From the Yakima Herald-Republic Online News.
MABTON, Wash. — If Mabton High School senior Arturo Nuñez goes back to picking fruit and vegetables, it won't be because he has to.
Nuñez, who was working in asparagus fields before he turned 10 and whose siblings all dropped out of school, is headed to Washington State University this fall.
The 18-year-old, who will bring his 21-year-old fiancee and their two children to Pullman with him, wants to be an aerospace engineer.
"Since I was small, I wanted to fly planes," Nuñez said. "But now I think working on them would be better."
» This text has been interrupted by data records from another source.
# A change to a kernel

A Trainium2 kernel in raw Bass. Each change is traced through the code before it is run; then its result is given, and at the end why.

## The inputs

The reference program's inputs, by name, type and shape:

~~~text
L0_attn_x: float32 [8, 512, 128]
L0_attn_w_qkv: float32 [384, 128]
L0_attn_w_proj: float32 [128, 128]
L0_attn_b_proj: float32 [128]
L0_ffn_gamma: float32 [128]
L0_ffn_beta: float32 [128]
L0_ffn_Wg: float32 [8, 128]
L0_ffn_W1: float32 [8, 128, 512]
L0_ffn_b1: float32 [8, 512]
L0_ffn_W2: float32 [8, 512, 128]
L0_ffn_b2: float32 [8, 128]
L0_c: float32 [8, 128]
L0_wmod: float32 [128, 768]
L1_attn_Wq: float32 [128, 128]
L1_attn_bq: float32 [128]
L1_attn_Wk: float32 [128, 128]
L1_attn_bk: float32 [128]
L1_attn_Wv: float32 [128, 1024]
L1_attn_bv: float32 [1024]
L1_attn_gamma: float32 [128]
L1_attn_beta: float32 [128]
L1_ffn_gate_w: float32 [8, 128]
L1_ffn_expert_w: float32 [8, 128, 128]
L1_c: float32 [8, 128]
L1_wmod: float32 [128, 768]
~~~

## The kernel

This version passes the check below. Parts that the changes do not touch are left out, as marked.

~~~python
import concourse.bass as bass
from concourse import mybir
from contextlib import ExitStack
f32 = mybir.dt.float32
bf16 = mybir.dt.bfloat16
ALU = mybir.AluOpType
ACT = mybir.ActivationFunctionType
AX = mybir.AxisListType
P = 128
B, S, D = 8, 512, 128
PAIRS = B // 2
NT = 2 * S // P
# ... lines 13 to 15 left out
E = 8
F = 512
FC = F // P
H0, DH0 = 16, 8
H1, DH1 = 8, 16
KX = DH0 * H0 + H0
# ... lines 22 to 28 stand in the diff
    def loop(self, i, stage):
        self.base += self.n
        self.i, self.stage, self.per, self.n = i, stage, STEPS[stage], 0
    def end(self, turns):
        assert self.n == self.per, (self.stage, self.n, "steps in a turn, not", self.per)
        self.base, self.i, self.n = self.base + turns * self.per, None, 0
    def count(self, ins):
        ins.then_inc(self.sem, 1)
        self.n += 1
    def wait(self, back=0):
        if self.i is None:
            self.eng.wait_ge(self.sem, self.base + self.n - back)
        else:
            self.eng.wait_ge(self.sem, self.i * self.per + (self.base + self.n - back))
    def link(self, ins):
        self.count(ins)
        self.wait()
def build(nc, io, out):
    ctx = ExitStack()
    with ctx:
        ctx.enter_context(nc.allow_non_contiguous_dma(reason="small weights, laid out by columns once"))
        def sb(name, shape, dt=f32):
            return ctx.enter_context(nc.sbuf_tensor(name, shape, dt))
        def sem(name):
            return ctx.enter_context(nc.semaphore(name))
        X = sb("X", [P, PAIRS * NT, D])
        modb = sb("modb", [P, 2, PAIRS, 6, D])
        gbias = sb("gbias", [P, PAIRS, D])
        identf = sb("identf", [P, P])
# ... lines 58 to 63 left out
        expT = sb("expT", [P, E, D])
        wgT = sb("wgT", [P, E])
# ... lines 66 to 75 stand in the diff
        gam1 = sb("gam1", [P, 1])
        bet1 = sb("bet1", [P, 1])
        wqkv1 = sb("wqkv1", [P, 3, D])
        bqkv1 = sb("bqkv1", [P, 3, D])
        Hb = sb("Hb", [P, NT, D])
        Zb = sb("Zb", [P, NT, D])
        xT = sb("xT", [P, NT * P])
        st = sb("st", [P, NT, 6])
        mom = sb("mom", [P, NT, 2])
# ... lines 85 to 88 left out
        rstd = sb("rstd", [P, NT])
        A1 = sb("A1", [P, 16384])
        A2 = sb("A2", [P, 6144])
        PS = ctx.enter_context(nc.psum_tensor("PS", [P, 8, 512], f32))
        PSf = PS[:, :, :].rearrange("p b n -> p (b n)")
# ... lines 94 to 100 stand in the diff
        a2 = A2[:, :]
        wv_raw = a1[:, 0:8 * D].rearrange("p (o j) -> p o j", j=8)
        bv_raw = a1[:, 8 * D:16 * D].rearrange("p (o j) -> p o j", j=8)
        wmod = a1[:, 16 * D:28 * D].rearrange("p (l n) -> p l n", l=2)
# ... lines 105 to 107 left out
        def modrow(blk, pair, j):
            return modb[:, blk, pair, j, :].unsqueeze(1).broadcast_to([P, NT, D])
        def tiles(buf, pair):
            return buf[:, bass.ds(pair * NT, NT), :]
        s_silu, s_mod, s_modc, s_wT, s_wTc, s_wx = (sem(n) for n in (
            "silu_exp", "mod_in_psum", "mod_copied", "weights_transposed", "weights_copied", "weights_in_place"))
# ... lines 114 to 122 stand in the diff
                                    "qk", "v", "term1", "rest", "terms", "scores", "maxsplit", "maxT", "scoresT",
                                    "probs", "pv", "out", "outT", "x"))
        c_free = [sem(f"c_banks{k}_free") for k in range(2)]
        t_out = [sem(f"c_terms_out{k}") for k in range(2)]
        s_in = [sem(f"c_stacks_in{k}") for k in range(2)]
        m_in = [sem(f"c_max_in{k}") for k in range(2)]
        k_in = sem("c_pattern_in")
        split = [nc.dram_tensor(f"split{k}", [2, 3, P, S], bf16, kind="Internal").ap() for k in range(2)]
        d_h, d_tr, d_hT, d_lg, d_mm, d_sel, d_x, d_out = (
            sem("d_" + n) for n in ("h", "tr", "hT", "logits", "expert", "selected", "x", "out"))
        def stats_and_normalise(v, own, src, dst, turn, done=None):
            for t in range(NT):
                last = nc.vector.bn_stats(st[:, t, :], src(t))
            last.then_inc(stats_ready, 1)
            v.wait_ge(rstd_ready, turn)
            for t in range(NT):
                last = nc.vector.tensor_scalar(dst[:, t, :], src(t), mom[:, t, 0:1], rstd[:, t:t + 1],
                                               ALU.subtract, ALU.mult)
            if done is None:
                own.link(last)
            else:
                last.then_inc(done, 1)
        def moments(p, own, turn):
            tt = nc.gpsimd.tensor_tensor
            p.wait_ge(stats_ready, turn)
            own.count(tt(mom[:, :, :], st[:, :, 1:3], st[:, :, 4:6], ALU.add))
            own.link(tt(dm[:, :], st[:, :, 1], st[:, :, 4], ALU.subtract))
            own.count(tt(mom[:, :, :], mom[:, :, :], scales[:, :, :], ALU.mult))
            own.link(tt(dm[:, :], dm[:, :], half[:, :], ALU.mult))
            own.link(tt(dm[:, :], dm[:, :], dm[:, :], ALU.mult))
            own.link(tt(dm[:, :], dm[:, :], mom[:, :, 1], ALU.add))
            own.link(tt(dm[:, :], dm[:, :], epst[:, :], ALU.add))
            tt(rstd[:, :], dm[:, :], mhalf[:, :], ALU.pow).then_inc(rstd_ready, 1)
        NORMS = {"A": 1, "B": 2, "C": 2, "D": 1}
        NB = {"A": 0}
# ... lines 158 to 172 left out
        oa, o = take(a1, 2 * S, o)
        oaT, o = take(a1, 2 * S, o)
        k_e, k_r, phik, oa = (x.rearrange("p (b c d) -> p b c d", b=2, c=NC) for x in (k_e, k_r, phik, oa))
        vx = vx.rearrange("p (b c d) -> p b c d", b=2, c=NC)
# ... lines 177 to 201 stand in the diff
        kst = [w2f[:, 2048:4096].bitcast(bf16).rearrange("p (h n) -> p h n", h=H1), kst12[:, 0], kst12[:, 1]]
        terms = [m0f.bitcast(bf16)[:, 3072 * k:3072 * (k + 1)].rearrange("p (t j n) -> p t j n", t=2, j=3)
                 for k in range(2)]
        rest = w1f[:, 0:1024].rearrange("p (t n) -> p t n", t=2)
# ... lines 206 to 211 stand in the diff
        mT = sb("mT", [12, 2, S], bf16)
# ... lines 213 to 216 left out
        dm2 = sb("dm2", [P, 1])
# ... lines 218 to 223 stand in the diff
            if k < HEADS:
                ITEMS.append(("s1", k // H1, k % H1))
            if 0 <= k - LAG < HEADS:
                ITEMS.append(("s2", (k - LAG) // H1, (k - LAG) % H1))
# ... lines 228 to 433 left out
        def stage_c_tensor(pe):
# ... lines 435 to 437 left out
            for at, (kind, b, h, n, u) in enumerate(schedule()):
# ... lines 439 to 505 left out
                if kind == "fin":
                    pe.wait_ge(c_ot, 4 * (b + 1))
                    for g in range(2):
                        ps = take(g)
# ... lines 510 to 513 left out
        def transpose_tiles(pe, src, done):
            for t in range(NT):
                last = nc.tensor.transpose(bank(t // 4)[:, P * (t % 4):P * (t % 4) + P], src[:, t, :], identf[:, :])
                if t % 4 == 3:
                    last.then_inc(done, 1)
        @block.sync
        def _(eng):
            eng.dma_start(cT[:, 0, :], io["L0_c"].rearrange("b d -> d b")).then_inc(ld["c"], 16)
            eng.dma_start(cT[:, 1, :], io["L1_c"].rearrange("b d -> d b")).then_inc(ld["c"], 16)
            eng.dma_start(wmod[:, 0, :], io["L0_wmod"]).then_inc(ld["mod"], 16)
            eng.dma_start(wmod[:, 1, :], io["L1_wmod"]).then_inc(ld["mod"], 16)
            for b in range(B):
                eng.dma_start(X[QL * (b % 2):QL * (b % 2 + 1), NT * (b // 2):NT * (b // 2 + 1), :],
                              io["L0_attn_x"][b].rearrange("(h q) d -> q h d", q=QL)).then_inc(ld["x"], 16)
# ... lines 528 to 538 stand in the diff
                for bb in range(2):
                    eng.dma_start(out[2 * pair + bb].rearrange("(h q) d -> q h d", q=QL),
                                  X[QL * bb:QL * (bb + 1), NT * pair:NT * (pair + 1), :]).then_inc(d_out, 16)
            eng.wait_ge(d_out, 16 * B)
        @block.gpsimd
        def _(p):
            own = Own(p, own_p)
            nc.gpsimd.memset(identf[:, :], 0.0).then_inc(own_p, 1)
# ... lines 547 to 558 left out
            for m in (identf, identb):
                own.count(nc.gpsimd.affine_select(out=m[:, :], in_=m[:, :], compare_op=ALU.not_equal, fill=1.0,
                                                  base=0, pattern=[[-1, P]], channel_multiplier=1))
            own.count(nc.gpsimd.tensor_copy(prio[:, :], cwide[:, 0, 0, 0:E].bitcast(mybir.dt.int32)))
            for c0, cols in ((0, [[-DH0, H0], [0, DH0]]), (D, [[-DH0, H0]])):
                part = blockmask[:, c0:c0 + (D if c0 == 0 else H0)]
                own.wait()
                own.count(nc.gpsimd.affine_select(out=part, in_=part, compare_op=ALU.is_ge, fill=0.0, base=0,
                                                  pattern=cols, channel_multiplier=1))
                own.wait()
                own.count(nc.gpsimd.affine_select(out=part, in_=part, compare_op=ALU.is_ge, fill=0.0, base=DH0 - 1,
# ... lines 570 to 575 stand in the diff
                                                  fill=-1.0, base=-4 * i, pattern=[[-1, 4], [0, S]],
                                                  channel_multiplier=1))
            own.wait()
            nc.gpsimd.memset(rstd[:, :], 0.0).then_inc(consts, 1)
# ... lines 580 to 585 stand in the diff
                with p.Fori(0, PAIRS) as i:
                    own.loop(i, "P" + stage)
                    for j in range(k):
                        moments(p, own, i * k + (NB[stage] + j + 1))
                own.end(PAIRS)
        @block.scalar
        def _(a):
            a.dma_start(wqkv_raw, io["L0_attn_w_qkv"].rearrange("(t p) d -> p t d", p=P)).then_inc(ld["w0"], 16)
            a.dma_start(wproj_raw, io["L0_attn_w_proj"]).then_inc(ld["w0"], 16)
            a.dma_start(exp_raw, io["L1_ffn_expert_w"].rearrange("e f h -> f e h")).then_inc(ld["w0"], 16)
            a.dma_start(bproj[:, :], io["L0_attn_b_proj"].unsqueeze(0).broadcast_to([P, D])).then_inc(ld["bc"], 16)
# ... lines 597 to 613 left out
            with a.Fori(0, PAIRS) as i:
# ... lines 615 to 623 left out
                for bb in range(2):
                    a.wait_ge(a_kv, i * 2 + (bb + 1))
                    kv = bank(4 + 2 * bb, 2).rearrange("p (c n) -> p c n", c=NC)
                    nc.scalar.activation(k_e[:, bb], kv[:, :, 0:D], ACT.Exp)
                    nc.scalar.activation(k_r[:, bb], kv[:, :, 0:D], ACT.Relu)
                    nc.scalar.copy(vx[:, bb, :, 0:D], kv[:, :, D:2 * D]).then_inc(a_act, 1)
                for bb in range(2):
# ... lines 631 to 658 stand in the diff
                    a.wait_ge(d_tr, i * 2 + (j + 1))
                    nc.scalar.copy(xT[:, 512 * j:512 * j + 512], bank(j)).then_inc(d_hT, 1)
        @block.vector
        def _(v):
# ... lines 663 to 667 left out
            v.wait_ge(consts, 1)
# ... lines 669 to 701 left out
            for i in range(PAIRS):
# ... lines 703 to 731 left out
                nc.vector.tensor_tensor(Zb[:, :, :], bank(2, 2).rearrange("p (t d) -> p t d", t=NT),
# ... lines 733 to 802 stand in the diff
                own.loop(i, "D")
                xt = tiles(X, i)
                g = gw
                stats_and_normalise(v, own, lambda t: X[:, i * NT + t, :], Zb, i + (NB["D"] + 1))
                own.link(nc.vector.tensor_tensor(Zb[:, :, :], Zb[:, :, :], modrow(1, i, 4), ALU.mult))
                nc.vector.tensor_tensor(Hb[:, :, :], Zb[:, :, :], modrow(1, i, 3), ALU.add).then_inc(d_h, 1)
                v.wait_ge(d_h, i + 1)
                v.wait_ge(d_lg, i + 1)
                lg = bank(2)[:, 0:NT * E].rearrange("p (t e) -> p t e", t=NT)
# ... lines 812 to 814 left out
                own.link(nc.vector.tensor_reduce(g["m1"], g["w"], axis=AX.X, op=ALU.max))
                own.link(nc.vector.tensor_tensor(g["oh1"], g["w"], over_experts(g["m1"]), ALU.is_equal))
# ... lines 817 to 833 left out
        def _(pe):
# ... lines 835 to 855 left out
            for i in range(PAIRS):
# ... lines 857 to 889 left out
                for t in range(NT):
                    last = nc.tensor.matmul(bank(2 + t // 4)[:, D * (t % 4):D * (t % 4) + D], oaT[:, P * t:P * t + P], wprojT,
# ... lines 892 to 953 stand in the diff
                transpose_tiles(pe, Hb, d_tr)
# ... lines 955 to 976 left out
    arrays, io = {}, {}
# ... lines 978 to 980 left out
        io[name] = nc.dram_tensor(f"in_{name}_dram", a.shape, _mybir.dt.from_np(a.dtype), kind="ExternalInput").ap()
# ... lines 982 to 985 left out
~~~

Lofty goal for a kid from Mabton whose parents are farm laborers.
But Nuñez has beaten longer odds.
His birth mother left when he was 3 or 4, then spent time in jail, then vanished from his life.
His father, Arturo Fuentes, is a dairy worker. His stepmother, Maria Fuentes, picks fruit and cuts asparagus. Neither of them went past sixth grade back in Mexico before moving here.
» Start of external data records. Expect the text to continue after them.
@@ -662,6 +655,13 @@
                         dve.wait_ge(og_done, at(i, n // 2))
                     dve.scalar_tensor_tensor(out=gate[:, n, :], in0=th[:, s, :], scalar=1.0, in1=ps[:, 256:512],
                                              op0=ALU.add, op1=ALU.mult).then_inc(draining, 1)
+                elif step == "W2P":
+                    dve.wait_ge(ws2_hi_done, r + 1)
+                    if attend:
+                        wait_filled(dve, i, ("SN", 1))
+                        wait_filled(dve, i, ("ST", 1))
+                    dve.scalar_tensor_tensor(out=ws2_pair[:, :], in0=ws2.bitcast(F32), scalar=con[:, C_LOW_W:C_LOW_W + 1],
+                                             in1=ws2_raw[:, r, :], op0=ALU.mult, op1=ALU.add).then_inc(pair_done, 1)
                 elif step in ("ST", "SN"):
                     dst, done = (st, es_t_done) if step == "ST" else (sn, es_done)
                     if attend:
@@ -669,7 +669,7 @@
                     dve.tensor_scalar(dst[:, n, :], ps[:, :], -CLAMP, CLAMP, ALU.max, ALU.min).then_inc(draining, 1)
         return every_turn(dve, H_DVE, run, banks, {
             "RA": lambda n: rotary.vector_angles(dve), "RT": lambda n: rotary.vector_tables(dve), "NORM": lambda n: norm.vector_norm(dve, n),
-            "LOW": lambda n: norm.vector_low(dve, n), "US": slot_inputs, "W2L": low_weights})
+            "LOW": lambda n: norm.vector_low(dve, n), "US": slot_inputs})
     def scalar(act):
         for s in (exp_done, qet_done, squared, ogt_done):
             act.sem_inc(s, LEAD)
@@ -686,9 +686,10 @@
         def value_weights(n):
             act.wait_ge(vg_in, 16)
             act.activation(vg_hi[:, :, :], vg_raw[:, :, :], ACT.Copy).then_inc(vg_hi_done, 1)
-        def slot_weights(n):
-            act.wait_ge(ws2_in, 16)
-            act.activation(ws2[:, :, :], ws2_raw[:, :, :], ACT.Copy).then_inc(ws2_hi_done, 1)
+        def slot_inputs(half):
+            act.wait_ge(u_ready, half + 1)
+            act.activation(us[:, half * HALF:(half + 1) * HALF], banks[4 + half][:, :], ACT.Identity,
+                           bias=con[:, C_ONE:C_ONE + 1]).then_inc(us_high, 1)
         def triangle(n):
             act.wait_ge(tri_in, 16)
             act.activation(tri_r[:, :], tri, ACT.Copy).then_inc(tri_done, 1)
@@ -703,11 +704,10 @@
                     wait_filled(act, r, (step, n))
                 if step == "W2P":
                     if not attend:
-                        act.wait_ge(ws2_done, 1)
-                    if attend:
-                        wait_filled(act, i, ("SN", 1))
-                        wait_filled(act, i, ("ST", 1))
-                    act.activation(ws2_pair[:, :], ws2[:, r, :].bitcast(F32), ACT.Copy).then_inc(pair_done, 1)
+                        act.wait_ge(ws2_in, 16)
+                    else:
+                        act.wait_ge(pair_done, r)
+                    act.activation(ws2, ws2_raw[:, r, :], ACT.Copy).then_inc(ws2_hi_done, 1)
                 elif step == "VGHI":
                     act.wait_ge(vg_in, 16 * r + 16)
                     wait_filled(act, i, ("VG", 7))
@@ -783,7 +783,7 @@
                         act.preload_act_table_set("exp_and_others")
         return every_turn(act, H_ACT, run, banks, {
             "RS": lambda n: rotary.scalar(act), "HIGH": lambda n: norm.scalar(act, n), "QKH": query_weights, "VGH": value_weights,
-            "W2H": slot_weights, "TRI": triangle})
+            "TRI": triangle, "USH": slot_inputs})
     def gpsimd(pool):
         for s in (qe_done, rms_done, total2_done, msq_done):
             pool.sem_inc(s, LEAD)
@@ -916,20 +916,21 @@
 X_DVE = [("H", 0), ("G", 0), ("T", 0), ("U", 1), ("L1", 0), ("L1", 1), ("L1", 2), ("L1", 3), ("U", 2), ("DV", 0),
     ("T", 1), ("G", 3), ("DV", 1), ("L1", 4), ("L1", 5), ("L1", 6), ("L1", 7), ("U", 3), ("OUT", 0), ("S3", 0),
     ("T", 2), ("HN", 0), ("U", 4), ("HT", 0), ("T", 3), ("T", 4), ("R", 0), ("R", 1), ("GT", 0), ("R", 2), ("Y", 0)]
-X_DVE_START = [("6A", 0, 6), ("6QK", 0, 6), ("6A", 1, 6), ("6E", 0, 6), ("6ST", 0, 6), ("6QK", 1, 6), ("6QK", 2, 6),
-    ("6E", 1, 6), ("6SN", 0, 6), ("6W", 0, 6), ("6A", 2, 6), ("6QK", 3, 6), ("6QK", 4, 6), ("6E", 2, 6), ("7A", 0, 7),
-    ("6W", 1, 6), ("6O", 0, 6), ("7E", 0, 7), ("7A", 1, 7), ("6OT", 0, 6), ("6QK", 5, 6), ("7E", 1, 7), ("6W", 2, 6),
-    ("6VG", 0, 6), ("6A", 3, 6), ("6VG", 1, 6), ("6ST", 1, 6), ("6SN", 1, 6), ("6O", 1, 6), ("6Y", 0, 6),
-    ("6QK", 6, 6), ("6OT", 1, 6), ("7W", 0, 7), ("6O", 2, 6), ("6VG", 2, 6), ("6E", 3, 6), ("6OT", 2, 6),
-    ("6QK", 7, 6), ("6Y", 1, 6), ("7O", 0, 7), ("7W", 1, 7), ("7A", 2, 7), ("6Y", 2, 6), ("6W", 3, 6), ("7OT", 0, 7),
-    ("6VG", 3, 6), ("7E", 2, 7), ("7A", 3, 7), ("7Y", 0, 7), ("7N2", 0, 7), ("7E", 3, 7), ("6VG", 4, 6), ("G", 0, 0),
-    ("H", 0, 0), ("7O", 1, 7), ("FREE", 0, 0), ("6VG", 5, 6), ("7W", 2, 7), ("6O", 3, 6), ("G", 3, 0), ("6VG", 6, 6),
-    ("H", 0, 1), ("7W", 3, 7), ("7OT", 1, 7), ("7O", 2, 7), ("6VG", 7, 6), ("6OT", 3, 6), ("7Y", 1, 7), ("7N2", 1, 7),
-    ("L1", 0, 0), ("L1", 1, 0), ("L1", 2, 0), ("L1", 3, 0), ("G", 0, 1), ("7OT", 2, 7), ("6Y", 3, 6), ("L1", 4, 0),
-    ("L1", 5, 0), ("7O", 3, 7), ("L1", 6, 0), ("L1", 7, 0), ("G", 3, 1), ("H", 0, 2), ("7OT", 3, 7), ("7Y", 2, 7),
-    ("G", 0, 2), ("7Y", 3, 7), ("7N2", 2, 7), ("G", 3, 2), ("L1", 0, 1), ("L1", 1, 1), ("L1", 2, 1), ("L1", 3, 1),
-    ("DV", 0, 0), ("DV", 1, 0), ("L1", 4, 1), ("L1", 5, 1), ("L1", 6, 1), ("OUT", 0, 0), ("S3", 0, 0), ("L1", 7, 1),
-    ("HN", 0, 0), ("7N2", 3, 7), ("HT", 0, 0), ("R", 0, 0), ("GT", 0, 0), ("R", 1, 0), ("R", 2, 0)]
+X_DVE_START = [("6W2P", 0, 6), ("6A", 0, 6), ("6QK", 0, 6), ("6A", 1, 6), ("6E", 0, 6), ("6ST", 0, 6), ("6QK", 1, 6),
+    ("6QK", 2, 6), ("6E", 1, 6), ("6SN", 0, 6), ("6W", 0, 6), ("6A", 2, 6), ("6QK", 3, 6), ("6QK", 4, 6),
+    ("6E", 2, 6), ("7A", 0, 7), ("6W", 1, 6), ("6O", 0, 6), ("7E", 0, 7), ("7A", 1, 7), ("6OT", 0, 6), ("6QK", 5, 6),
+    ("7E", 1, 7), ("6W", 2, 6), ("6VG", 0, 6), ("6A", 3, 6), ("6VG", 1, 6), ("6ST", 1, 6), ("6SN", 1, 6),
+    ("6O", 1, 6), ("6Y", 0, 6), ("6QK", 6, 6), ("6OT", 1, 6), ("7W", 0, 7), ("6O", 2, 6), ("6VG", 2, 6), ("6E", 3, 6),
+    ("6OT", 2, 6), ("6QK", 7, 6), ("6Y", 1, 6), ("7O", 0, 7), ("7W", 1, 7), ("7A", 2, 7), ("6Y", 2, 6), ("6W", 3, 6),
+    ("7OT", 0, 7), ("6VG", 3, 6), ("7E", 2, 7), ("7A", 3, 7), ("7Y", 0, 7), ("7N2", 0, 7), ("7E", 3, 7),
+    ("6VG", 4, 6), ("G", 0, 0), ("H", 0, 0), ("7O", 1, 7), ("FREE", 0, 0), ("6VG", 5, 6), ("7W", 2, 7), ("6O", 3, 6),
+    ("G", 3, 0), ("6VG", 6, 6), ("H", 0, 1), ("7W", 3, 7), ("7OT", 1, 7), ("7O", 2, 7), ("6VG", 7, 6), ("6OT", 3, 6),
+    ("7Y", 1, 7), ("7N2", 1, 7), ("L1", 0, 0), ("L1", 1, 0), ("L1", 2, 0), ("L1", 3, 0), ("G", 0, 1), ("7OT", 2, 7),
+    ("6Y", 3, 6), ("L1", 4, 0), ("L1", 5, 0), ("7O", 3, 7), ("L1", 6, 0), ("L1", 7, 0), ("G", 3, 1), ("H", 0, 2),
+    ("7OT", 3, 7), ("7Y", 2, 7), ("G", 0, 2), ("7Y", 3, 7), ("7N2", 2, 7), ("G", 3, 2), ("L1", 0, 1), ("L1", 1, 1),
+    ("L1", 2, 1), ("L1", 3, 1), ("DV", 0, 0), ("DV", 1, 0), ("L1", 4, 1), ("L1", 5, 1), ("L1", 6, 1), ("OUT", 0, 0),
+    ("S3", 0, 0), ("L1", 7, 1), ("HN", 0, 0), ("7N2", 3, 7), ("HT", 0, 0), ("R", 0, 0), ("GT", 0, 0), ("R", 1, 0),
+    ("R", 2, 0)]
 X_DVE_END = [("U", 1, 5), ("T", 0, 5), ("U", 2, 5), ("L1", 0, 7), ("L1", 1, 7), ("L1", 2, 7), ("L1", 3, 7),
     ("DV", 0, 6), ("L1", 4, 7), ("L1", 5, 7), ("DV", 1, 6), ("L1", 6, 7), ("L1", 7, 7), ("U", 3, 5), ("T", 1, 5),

His older brother dropped out in the seventh grade, his sister had a baby and dropped out, too. His younger brother fought with teachers and dropped out in eighth grade.
Then, halfway through high school, Nuñez fathered a baby with a young woman staying at his family's house.
The woman, Blanca Arias, already had a 2-year-old of her own.
All of a sudden he was a high school student with two kids to care for. A good student with a 3.3 grade-point average, Nuñez could have dropped out like his siblings.
Instead, the two young boys, now 2 and 4, gave him more resolve than ever.
"Sometimes I feel like quitting and letting go," he said. "But I can't. I think about my boys. I can't do it. I don't want them to have to work in the fields."
That kind of determination is impressive and rare for someone Nuñez's age, said Mabton High School Principal Jay Tyus, who served as Nuñez's mentor in the Washington State Achievers Scholarship process.
"He's just got a really grounded way about him," Tyus said. "He is very driven. He is very consistent and steady."
So when he became a father, he accepted that responsibility and he stayed in school, and this year Nuñez was voted senior class vice president. And despite opposition from Arias, whom he plans to marry this summer, he also played football and soccer and wrestled.
"We worked it out," he said. "She dislikes it, though."
The young couple doesn't have to worry about that now. On Friday, Nuñez will graduate.
He has a construction job lined up for the summer that will keep him out of agriculture labor for the first time since childhood.
"I never want to go back," he said of farm labor.
Then he stopped and thought it over for a minute. He knows a better future is in his grasp, but he also knows he wants to maintain links to home and family.
"I'll probably still go back and work," he conceded. "Just because it's in me."